DESCRIPTION (provided by applicant): Congestive heart failure is a leading cause of death worldwide. It remains an incurable disease process with an estimated two-year mortality rate of 30-50% for patients with the advanced disease. Although we have made great advances in the treatment for heart failure, our understanding of the molecular mechanism leading to heart failure is still limited. My lab has been committed to study the molecular mechanism involved in the transition of a normal heart to failure. In this study, we focus on the investigation of a smal GTPase Rnd3. The biological function of Rnd3 in the heart remains unexplored. One microarray screening study showed a significant decrease in the Rnd3 mRNA levels in failing human myocardium. The goal of this study is to investigate the molecular mechanisms of Rnd3 downregulation in heart failure. In this proposal, we generated Rnd3 knockout mice. We recently reported that the homozygous mice were embryonically lethal with severe hydrocephalus due to the hyperactivation of Notch signaling. The Rnd3 haploinsufficient mice (Rnd3+/-) are fertile and viable without obvious abnormalities under normal physiological conditions. However, following transverse aortic constriction (TAC), the Rnd3+/- mice developed dilated cardiomyopathy (DCM) with heart failure after the pressure overload. Our preliminary data strongly suggest that the patient-relevant Rnd3 haploinsufficient mice are hypersensitive to cardiac stress. The immediate and challenging questions are why and how does the downregulation of Rnd3 result in heart failure? What is the molecular mechanism involved in the transition to cardiac dysfunction? We propose multiple and systemic approaches including in vitro protein-protein interaction analysis, cell culture experiments, and in vivo genetic animal assessments with loss- and gain-of-function strategies to address these questions. The animal models include Rnd3 haploinsufficient mice as well as Rnd3 overexpression transgenic mice. The findings from this proposal should raise clinical implications. We will, for the first time, establish a connection between the downregulation of a genetic factor and the transition of the heart from a normal to a failing state This will provide a potential diagnostic test and additional target for the treatment of the diseas. The study has basic and clinical translational significance for the understanding of human heart failure.

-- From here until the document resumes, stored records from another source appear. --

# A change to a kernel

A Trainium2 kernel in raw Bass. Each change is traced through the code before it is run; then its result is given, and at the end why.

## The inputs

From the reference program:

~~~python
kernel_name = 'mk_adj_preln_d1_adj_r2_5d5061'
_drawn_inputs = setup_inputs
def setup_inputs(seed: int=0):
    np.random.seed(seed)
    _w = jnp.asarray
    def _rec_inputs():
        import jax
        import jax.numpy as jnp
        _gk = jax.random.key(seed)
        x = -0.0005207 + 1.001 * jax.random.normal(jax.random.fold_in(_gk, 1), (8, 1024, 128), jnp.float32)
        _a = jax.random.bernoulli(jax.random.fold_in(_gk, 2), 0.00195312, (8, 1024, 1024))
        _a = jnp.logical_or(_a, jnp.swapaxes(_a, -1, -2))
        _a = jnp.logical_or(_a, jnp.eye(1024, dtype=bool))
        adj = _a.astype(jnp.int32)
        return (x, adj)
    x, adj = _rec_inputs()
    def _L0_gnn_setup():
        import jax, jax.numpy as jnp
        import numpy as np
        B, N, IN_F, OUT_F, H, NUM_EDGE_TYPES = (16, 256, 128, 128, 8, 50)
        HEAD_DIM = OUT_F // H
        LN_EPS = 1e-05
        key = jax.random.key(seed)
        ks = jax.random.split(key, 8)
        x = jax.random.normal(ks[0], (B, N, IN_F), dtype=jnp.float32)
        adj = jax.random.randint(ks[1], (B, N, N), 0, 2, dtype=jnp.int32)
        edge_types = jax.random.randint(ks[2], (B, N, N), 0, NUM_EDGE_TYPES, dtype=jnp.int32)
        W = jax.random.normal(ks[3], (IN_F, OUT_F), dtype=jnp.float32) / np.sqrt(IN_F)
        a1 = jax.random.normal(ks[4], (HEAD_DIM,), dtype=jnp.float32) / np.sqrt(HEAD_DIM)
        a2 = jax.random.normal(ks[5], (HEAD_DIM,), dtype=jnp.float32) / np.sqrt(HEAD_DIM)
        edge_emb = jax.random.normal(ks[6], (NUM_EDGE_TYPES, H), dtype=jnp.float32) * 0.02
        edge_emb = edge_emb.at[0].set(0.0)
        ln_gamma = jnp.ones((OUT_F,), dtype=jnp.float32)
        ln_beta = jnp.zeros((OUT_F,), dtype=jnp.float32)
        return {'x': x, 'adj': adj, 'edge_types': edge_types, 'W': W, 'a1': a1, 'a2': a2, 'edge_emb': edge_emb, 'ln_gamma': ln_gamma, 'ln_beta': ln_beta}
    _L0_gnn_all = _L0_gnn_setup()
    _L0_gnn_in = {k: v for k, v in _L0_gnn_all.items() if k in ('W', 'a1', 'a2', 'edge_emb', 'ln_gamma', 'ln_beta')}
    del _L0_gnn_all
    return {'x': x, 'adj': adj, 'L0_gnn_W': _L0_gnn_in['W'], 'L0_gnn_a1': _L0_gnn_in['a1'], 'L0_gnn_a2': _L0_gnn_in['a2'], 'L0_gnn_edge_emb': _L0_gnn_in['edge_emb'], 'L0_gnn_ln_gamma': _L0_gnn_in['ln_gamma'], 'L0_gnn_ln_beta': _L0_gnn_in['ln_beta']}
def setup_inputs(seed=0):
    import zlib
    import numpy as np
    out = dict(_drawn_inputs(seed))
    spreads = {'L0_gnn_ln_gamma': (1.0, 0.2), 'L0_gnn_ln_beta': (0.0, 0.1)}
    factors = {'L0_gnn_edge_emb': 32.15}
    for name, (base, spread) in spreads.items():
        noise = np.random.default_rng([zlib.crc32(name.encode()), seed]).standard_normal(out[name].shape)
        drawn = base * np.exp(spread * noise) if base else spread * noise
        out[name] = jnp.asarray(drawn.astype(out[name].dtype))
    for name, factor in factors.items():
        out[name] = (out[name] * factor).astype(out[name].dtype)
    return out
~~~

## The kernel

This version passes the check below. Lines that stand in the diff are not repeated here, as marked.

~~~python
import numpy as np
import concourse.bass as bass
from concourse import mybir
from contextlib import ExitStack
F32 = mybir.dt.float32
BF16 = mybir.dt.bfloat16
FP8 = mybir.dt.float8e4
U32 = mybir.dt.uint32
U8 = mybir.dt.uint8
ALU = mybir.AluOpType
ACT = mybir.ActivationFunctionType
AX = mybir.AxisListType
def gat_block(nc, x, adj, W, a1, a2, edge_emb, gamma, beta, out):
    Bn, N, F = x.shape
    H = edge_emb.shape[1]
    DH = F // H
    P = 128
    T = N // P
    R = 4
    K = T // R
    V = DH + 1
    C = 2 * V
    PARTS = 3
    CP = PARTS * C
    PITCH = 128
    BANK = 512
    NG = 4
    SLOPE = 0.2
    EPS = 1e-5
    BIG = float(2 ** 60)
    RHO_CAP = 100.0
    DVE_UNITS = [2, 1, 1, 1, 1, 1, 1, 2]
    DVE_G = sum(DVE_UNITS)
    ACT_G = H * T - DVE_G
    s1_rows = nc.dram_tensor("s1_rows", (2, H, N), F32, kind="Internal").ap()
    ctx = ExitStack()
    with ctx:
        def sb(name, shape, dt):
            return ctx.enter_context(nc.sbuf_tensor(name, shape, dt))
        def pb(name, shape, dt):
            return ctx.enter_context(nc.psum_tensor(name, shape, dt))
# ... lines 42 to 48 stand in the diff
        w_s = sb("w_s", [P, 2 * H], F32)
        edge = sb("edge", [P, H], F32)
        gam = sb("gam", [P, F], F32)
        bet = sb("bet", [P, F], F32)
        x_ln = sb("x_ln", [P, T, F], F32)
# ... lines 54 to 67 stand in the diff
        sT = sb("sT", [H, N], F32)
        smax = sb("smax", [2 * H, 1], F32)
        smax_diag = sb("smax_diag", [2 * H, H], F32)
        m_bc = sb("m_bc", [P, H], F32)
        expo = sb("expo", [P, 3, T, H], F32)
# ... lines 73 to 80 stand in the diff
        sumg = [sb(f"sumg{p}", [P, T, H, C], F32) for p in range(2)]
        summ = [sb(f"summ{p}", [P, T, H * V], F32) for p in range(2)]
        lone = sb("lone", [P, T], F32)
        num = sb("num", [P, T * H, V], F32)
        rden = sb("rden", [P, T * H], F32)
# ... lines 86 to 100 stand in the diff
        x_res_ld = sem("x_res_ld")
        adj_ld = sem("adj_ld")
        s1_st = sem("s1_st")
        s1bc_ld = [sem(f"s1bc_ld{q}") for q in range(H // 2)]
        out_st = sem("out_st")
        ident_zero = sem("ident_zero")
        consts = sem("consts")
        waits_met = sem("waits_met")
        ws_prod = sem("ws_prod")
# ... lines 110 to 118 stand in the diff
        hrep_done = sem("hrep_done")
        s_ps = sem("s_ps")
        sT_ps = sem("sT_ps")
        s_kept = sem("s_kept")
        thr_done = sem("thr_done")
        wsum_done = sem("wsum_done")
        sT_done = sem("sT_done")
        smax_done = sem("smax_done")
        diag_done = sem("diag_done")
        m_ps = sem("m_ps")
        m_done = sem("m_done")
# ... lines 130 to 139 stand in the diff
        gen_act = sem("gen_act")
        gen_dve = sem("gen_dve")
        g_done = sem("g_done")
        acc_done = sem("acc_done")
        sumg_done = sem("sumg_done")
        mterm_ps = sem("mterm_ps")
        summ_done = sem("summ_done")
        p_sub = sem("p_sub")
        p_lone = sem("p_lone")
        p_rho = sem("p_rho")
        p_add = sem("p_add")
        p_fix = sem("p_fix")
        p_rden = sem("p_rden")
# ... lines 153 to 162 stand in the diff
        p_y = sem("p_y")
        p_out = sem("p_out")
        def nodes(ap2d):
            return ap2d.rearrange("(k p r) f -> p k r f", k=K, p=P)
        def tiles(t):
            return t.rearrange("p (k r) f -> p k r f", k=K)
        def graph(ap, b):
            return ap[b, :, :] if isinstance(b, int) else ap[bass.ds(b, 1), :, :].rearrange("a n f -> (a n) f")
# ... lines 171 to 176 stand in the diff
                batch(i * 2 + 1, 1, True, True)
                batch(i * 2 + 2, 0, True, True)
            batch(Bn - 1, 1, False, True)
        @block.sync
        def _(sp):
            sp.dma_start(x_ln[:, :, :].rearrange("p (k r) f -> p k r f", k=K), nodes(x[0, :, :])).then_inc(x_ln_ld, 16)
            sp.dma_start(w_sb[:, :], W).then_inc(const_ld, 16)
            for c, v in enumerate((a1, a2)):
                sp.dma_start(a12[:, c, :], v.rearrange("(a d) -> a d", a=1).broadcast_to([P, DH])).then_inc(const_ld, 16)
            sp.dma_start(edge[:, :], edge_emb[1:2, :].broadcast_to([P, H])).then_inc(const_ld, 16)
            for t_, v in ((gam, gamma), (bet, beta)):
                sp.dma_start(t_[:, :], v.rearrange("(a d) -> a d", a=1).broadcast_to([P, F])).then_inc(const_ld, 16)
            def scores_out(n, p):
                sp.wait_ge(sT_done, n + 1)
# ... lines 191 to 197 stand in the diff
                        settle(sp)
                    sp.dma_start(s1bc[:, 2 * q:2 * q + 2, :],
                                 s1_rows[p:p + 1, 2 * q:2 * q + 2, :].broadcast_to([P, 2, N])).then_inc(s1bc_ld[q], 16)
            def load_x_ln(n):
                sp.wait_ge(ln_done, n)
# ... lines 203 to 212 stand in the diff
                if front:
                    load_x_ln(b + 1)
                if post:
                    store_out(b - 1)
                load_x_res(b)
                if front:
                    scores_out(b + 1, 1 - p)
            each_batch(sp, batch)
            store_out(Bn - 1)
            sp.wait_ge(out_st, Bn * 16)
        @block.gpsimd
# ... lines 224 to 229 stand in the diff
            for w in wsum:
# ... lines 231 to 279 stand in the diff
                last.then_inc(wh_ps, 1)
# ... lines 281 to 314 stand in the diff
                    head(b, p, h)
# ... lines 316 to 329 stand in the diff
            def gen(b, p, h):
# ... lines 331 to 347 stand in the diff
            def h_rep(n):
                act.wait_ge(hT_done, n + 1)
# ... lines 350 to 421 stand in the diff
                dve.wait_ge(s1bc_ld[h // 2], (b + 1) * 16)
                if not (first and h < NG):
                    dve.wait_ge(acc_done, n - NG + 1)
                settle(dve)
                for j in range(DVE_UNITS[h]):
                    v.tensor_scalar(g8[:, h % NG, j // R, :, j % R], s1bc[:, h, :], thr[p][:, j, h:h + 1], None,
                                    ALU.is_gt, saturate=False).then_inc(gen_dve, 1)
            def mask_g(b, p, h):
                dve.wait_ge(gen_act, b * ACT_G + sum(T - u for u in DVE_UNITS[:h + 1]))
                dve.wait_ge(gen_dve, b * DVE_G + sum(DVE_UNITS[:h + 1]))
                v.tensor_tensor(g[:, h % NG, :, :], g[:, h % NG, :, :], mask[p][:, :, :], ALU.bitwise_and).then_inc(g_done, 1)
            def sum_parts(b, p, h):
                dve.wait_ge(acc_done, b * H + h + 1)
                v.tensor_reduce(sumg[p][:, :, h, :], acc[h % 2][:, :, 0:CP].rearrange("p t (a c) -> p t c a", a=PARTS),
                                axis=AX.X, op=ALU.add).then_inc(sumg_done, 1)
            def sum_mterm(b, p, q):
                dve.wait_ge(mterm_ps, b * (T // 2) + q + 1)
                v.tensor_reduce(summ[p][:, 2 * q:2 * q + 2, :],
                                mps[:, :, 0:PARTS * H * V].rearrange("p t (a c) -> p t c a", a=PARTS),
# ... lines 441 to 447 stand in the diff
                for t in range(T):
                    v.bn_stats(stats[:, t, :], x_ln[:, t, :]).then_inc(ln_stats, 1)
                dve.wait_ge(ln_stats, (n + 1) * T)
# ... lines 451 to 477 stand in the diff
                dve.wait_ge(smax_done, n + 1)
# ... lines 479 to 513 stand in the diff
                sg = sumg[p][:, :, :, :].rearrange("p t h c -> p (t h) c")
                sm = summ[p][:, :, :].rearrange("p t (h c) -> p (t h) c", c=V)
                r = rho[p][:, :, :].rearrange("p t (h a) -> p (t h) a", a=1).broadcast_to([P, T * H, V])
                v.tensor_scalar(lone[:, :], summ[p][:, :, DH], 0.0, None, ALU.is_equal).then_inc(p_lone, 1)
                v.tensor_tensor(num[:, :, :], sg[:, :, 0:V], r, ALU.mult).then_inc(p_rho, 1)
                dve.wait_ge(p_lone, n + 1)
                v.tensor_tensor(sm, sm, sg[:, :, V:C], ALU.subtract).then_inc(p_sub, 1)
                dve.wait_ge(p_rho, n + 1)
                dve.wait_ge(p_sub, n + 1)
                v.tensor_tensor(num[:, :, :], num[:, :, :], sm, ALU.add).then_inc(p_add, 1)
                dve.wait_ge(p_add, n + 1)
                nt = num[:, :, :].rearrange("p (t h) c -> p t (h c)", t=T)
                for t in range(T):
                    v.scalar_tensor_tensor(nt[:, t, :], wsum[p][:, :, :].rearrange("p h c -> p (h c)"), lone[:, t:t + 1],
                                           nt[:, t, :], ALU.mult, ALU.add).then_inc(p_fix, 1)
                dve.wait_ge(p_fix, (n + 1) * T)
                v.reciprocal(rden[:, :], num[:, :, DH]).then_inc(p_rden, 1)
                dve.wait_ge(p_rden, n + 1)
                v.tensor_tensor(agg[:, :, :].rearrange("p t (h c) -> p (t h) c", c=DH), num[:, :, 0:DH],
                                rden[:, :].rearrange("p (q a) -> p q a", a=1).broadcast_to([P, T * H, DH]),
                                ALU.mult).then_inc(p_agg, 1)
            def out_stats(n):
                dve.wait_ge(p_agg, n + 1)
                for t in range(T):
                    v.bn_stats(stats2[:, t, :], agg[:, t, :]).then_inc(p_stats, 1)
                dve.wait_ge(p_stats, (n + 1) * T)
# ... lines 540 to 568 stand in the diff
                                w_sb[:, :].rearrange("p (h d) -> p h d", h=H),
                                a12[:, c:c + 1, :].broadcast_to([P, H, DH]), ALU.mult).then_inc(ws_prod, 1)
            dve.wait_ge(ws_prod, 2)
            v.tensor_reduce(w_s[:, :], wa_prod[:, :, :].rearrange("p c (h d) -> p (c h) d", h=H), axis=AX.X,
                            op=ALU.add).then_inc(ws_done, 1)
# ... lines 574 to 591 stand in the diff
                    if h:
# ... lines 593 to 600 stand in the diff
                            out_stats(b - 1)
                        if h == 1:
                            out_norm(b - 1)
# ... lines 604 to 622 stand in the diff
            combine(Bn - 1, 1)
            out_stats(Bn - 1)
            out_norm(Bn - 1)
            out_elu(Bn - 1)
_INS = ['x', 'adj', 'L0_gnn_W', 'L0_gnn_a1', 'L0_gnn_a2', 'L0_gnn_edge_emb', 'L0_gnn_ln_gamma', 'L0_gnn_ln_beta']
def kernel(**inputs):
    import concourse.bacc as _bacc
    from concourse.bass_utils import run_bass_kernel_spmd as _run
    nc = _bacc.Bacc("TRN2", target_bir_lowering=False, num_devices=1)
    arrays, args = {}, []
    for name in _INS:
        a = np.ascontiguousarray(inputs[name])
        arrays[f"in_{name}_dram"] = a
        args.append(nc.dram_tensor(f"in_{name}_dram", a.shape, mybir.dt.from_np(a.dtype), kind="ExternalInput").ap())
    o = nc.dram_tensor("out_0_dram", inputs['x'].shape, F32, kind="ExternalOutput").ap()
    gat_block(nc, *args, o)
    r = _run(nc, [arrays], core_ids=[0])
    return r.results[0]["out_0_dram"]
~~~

描述(由申请者提供)：充血性心力衰竭是全球主要的死亡原因。它仍然是一个无法治愈的疾病过程，晚期疾病患者的两年死亡率估计为30%-50%。虽然我们在治疗心力衰竭方面取得了很大的进展，但我们对导致心力衰竭的分子机制的了解仍然有限。我的实验室一直致力于研究正常心脏向衰竭转变的分子机制。在本研究中，我们重点研究了一种小分子GTP酶RND3。RND3在心脏中的生物学功能尚不清楚。一项微阵列筛选研究显示，衰竭的人类心肌中RND3mRNA水平显著降低。本研究的目的是探讨RND3在心力衰竭中下调的分子机制。在这项研究中，我们培育了RND3基因敲除小鼠。我们最近报道，由于Notch信号的过度激活，纯合子小鼠是胚胎致死的，并伴有严重脑积水。RND3单倍体缺陷小鼠(RND3+/-)在正常生理条件下具有生育能力和存活能力，无明显异常。然而，在横断性主动脉收缩(TAC)后，RND3+/-小鼠在压力超负荷后出现扩张型心肌病(DCM)并心力衰竭。我们的初步数据强烈表明，与患者相关的RND3单倍体不足的小鼠对心脏应激反应过敏。迫在眉睫和具有挑战性的问题是，RND3的下调为什么以及如何导致心力衰竭？向心功能不全转变的分子机制是什么？我们提出了多种系统的方法来解决这些问题，包括体外蛋白质-蛋白质相互作用分析、细胞培养实验和体内动物遗传评估以及功能丧失和功能获得策略。动物模型包括RND3单倍体缺陷小鼠和RND3过表达转基因小鼠。这项建议的发现应该会提高临床意义。我们将首次在基因因素的下调和心脏从正常状态到衰竭状态的转变之间建立联系这将为疾病的治疗提供一个潜在的诊断测试和额外的靶点。这项研究对于理解人类心力衰竭具有基础和临床的翻译意义。